The association between C. trachomatis infection
and cervix cancer was analysed in a prospective study. The presence
of IgG antibodies to C. trachomatis and C. pneumoniae was determined from
the serum samples of 182 Nordic women with invasive cervical carcinoma
and 538 matched cancer-free controls by the microimmunofluorescence
(MIF) method. Serum antibodies to C. trachomatis were associated
with an increased risk for cervical squamous cell carcinoma (SCC)

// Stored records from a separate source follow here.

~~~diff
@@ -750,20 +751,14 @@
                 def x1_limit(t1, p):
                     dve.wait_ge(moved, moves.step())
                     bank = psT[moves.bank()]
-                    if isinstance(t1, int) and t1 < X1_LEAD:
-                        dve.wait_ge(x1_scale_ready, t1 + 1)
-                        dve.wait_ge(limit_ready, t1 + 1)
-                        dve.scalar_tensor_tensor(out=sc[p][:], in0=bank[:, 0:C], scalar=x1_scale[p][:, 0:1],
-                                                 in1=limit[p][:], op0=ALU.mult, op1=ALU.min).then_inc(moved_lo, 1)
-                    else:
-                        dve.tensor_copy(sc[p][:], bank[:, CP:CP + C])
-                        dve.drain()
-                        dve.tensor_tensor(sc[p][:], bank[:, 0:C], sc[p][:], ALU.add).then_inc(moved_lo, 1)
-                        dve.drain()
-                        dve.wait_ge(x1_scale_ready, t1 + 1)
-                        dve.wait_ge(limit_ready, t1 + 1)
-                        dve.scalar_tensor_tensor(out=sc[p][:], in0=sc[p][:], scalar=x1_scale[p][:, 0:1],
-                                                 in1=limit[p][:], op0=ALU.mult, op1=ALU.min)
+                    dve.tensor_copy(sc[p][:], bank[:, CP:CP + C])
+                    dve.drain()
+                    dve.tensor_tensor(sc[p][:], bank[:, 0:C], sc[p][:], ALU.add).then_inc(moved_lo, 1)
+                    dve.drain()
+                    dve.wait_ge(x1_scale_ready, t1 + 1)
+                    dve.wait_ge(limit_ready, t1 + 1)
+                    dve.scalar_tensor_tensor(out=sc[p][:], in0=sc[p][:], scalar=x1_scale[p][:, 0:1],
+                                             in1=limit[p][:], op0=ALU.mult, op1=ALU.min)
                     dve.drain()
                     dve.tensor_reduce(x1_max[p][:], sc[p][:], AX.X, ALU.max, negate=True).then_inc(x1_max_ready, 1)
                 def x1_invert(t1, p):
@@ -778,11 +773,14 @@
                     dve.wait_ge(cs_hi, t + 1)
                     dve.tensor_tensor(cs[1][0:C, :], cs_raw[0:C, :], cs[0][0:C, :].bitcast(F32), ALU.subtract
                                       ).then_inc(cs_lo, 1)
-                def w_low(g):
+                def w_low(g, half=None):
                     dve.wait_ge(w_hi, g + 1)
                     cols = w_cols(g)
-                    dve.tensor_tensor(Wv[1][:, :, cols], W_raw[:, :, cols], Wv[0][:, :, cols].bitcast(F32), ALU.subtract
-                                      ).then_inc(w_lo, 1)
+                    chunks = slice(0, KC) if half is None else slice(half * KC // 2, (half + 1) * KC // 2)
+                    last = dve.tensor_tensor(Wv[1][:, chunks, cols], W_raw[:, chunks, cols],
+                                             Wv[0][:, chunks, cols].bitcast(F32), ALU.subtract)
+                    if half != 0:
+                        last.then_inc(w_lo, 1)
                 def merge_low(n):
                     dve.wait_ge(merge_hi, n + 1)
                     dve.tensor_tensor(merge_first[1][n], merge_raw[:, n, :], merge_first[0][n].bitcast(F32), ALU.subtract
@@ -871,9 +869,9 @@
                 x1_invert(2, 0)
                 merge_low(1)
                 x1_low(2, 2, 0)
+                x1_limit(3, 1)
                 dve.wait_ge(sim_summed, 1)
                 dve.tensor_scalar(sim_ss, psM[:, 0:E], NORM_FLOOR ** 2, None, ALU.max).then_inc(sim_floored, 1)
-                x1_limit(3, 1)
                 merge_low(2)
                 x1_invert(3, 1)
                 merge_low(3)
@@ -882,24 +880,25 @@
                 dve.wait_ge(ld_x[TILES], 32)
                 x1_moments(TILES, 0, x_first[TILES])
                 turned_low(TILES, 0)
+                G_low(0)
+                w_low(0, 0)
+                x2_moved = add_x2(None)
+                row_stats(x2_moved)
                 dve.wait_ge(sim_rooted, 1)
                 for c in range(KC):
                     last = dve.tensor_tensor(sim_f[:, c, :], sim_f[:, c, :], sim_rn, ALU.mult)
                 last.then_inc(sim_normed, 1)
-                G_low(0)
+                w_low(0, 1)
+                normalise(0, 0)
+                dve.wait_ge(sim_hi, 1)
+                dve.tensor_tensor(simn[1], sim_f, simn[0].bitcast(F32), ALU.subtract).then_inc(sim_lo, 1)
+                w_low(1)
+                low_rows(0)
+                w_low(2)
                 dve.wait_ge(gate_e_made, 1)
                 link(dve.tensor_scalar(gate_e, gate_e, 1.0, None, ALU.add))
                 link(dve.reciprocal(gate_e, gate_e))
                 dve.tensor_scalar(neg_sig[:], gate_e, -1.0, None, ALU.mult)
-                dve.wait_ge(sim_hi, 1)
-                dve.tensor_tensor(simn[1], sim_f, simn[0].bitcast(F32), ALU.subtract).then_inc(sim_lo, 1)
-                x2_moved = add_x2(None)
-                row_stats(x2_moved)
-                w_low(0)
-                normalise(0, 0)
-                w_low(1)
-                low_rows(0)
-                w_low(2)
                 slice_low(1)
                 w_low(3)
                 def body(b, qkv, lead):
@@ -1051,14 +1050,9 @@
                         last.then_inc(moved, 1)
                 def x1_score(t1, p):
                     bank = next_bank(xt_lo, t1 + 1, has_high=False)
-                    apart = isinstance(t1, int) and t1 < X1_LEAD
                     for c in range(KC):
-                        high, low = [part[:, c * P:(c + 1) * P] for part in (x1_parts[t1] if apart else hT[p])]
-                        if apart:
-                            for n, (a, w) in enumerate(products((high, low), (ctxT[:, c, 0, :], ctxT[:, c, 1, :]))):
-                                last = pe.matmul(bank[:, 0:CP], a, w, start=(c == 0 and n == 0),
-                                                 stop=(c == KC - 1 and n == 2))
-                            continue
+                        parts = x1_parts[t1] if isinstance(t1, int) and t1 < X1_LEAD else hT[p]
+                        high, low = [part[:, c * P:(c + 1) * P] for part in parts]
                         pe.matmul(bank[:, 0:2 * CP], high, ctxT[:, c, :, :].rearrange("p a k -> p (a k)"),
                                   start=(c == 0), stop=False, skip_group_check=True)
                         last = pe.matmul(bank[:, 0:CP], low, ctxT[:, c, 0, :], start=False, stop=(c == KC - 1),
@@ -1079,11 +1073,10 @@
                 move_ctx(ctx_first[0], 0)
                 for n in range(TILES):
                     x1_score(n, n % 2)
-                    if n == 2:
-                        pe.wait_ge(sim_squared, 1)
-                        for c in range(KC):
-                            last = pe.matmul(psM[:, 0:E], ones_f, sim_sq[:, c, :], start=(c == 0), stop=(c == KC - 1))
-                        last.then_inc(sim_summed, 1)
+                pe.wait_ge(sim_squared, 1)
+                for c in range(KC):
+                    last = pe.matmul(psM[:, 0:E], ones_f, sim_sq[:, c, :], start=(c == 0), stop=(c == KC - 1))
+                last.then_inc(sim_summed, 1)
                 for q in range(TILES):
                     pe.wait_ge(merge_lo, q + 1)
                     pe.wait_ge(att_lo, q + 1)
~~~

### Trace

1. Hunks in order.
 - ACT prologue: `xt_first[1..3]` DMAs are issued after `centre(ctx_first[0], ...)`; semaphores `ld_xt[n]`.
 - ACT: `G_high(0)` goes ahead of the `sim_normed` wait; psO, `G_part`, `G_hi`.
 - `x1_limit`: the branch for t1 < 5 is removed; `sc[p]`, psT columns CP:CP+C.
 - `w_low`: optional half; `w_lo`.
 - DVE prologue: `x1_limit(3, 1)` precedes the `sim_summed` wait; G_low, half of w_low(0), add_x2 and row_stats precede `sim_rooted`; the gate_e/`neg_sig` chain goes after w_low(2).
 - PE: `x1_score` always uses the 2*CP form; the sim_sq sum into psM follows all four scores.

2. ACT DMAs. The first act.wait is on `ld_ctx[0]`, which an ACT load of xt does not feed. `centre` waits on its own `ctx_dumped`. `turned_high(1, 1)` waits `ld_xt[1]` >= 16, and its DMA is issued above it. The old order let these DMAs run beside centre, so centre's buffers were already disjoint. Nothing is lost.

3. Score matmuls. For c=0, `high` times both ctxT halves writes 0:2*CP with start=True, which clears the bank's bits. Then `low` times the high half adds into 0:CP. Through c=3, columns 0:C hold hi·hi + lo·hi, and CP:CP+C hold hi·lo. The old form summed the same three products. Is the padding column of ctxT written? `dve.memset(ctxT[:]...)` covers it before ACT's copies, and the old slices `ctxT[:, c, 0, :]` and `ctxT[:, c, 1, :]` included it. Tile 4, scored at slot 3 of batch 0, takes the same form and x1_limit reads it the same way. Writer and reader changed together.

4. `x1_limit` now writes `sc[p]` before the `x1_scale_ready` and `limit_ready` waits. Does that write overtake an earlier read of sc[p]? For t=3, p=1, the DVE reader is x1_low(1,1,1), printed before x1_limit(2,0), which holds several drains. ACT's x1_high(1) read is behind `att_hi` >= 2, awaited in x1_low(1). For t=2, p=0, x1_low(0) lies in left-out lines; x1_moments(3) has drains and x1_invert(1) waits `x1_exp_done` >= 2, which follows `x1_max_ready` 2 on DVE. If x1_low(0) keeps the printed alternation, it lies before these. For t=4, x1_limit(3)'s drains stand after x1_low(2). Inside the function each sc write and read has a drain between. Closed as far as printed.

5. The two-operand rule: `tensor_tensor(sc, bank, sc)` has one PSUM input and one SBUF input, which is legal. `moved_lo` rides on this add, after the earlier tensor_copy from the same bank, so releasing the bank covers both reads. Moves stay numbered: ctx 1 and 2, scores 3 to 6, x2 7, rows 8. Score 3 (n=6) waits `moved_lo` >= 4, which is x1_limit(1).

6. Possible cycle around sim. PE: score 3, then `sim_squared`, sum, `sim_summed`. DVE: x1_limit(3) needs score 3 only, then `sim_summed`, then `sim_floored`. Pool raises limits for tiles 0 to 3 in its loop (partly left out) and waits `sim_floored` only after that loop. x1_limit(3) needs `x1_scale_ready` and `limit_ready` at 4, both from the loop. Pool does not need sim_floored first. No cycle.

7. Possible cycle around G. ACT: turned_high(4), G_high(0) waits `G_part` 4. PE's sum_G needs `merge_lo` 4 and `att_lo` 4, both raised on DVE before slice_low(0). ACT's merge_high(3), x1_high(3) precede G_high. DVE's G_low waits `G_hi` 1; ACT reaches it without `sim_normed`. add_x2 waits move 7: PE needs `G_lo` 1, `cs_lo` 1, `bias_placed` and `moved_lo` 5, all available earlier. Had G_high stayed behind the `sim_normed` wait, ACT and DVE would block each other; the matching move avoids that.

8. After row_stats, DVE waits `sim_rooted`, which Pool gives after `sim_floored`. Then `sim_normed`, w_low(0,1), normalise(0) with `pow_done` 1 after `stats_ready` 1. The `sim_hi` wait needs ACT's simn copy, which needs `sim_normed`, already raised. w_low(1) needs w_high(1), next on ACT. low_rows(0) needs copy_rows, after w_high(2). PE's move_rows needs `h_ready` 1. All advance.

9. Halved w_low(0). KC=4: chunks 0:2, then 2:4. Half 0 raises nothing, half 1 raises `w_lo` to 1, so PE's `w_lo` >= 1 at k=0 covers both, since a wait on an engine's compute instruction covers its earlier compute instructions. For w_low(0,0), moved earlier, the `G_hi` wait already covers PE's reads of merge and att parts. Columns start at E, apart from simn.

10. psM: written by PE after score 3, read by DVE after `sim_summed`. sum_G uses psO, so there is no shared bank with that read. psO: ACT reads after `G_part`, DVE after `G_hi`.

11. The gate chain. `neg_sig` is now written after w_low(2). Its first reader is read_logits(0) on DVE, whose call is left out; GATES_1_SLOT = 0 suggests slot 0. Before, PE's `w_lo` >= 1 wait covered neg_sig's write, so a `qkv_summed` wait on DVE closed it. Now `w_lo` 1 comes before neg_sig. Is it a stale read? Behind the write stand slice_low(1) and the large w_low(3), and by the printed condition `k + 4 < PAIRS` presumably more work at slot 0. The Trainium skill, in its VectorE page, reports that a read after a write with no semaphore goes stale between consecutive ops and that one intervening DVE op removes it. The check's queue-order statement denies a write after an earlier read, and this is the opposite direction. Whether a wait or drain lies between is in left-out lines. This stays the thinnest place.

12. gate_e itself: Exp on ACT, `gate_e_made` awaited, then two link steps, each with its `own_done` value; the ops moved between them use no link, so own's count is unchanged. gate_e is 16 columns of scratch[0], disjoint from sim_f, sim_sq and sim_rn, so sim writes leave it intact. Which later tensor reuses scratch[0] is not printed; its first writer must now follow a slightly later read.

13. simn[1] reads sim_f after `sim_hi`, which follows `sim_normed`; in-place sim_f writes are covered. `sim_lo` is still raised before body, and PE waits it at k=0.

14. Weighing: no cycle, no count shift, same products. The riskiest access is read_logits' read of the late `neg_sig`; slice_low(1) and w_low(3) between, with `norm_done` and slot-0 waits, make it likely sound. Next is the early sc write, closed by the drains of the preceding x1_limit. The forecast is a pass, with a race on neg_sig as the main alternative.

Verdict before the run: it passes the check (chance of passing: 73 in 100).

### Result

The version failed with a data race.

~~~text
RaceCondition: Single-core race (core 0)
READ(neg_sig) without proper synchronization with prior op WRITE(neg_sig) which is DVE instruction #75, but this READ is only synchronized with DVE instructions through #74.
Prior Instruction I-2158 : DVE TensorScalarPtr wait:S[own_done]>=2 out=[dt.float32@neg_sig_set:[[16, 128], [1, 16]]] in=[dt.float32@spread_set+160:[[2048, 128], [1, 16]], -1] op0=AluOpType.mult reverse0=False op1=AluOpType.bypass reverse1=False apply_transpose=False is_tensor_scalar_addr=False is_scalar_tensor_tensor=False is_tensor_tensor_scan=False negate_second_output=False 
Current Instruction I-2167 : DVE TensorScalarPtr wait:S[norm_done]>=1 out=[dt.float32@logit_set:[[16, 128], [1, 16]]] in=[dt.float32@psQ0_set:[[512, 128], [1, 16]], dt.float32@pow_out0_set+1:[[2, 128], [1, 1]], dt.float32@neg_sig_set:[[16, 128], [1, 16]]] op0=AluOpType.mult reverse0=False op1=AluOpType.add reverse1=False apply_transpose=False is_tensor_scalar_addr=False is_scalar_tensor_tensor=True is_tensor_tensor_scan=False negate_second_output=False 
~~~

(OR 2.2, 95% CI 1.3-3.5), but not for cervical adenocarcinoma
(OR 0.4, 95% CI 0.1-1.7). C.
trachomatis serotype G was highly significantly associated
with an increased risk for SCC (adjusted OR 6.6, 95% CI
1.6-27). The presence of serum IgG antibodies to more than one serotype
of C. trachomatis, on the other
hand, also increased the risk of SCC.
The association between C. pneumoniae infection
and lung cancer was analysed separately in men and women. C. pneumoniae-specific antibodies
and immune complexes (IC) were analysed from 230 Finnish smoking
males with lung cancer and their matched controls using serum samples
collected before the lung cancer diagnosis. Suggestive chronic C. pneumoniae infection was associated
with an increased risk for lung cancer (OR 1.6; 95% CI
1.0-2.3). The risk was increased especially in men younger than
60 years (OR 2.9; 95% CI 1.5-5.4), but not in the older
age group (OR 0.9; 95% CI 0.5-1.6).
Chlamydial antibodies and chlamydia-specific ICs were analysed
from serum samples of 29 Finnish women with lung cancer and 87 matched
cancer-free controls by MIF. The mean follow-up from serum sampling
to cancer diagnosis was 6.7 years. IgG class antibodies to C. pneumoniae were common in pregnant
Finnish women (66% among cases, 62% among controls),
whereas IC-bound C. pneumoniae IgG
antibodies were rare. No additional risk for lung cancer in association
with chlamydial antibodies was found among women.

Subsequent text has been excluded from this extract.